» Task statement
Copy every line of the data that includes the string "chunk".

» Material for this task
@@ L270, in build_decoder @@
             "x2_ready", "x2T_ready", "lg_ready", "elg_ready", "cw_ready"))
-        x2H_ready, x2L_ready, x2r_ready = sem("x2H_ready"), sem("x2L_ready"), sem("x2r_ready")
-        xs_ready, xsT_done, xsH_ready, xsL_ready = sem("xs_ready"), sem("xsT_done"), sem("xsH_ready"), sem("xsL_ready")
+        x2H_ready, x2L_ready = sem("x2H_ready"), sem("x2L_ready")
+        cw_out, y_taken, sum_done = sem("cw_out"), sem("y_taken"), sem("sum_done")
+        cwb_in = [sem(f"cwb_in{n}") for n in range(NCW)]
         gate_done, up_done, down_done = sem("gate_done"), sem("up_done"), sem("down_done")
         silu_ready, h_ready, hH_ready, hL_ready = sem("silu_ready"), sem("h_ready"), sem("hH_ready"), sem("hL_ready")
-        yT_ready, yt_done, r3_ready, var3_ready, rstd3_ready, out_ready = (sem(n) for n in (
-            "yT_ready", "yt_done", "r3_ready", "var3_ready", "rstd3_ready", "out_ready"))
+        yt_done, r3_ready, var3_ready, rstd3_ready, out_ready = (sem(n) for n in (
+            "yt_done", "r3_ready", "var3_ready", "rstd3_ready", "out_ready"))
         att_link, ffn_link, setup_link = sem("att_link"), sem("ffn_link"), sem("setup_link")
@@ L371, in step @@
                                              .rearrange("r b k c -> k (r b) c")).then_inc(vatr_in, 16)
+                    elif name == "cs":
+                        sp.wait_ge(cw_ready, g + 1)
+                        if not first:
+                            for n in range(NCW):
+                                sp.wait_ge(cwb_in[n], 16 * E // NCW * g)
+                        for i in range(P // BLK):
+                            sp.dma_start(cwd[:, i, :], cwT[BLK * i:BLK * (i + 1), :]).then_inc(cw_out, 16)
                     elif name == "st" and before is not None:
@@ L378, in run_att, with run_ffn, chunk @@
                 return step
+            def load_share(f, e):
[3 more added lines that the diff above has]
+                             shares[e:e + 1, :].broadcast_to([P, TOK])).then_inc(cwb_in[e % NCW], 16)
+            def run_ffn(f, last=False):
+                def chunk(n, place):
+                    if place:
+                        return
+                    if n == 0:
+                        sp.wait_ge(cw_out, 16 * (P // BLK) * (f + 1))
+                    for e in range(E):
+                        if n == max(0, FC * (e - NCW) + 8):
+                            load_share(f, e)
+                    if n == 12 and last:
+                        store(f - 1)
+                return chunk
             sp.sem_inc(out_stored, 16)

» Response to the exercise
@@ L378, in run_att, with run_ffn, chunk @@
+                def chunk(n, place):
+                return chunk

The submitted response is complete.